DATA EXTRACT:
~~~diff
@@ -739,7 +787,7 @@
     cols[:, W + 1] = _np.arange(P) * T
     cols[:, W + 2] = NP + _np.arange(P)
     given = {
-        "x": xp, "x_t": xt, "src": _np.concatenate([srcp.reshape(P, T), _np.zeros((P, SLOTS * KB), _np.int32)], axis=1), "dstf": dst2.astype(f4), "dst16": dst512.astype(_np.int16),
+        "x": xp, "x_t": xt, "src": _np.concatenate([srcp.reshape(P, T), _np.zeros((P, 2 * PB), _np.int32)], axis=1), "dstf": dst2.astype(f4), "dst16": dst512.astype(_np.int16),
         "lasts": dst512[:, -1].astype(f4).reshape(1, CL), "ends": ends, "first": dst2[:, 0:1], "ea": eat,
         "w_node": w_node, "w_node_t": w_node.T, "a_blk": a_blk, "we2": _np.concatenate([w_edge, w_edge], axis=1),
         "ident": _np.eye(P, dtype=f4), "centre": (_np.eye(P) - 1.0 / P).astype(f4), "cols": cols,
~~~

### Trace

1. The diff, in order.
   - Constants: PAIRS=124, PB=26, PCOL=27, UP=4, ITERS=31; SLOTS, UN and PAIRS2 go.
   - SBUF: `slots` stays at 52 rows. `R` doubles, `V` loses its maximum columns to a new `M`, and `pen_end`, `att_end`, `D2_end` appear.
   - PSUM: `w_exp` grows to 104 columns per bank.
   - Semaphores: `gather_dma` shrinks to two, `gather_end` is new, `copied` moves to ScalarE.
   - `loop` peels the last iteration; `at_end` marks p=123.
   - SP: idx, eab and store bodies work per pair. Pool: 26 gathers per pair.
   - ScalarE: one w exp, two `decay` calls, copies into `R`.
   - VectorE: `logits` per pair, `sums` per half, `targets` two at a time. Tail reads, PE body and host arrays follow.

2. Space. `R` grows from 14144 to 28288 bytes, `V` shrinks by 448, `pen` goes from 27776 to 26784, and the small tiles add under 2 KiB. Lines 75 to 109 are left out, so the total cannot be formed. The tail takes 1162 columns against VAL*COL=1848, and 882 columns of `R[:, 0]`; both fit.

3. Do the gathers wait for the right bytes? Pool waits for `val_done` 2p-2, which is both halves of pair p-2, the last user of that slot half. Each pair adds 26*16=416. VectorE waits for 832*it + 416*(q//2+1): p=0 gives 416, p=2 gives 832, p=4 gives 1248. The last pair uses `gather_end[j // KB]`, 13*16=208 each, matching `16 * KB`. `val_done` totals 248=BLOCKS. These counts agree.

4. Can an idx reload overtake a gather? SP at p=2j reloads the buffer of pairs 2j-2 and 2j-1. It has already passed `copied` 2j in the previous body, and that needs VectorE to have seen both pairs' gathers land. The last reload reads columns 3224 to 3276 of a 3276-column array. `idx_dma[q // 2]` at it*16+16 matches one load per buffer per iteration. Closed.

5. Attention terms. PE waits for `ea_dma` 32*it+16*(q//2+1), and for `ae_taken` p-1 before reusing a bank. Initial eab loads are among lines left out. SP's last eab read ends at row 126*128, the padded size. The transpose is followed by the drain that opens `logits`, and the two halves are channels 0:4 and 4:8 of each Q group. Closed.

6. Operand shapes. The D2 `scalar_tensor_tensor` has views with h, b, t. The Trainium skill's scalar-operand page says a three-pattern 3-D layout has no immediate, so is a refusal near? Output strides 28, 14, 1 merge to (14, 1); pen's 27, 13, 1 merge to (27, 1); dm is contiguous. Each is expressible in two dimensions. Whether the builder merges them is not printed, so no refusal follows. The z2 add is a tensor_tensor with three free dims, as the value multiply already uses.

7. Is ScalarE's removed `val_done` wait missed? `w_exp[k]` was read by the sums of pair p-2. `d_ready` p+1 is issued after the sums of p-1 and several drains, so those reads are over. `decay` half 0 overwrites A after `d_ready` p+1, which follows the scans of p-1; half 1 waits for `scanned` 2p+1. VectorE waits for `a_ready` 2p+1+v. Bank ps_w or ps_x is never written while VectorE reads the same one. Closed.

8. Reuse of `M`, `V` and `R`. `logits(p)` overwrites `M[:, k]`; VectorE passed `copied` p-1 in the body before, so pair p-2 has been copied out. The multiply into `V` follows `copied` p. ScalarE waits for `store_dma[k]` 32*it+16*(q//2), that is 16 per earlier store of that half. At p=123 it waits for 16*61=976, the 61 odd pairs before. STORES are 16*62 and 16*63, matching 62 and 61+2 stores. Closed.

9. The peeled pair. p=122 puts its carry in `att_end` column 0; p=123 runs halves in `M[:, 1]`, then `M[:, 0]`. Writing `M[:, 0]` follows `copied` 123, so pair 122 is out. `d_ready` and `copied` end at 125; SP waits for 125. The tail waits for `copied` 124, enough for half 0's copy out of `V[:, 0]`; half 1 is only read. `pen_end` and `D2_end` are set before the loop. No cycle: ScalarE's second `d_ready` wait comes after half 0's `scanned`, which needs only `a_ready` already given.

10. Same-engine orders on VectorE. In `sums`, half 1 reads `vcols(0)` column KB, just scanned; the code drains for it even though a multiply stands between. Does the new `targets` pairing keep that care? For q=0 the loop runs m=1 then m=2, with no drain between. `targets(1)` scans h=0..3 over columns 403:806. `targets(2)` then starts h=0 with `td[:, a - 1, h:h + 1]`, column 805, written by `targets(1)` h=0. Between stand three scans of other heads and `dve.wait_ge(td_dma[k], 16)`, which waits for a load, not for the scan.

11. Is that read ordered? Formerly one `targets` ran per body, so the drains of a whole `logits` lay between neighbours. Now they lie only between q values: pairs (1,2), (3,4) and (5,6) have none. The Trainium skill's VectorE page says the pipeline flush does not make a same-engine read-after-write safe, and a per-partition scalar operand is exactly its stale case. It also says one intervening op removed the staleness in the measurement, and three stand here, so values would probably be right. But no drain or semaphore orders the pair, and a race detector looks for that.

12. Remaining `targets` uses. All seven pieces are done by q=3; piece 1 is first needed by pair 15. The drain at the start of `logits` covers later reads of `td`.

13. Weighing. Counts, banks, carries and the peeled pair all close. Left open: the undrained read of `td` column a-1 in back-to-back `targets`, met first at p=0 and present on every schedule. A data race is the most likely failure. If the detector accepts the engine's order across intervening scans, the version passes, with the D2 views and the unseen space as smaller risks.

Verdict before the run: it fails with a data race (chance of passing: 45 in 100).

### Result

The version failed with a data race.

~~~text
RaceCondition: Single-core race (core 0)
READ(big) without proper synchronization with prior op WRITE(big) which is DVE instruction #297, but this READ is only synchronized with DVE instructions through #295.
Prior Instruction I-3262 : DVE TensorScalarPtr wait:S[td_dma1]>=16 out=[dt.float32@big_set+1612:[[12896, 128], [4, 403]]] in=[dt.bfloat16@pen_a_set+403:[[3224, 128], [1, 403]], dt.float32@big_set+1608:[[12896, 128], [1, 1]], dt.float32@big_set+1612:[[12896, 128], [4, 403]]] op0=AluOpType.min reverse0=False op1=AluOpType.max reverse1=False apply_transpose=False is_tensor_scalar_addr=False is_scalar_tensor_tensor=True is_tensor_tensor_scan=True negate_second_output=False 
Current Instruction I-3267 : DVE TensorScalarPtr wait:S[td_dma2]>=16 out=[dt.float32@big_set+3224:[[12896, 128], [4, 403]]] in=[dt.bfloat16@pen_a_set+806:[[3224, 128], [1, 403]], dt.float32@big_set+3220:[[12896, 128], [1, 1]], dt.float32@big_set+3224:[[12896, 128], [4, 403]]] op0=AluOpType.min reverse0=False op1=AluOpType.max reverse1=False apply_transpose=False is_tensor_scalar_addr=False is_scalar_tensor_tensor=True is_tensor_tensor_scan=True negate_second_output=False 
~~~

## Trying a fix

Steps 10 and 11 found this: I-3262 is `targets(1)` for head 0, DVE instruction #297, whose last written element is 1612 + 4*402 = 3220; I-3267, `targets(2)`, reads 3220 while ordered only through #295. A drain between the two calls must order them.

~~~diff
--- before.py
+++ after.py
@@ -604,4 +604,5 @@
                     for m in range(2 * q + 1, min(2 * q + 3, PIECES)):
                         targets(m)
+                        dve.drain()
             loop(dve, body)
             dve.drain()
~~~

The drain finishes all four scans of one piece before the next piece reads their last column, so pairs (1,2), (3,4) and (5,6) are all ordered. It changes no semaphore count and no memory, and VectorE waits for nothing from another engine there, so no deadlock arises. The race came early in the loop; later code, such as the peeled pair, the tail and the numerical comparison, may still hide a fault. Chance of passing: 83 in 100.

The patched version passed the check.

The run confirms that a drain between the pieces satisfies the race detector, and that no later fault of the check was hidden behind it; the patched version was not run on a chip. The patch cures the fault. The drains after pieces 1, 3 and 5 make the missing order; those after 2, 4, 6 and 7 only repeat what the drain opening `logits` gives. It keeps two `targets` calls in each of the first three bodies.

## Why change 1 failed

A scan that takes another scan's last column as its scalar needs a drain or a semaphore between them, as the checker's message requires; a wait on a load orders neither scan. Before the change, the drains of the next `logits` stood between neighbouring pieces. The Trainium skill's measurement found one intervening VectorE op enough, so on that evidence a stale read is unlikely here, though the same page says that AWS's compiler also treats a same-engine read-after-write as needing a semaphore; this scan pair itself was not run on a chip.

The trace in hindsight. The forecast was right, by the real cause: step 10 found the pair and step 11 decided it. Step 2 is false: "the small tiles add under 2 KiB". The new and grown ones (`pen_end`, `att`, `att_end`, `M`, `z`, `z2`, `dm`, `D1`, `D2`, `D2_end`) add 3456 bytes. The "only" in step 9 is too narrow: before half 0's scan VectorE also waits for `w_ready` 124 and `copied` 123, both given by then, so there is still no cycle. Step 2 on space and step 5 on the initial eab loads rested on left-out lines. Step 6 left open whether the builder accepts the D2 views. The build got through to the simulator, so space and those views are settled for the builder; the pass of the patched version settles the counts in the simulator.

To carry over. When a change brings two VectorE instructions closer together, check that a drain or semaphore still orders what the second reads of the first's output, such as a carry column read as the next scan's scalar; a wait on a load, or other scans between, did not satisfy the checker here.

WHAT NEEDS TO BE DONE: Your answer should consist of the lines above that hold the word "into", copied exactly.

SOLUTION FOR THIS TASK:
   - ScalarE: one w exp, two `decay` calls, copies into `R`.
8. Reuse of `M`, `V` and `R`. `logits(p)` overwrites `M[:, k]`; VectorE passed `copied` p-1 in the body before, so pair p-2 has been copied out. The multiply into `V` follows `copied` p. ScalarE waits for `store_dma[k]` 32*it+16*(q//2), that is 16 per earlier store of that half. At p=123 it waits for 16*61=976, the 61 odd pairs before. STORES are 16*62 and 16*63, matching 62 and 61+2 stores. Closed.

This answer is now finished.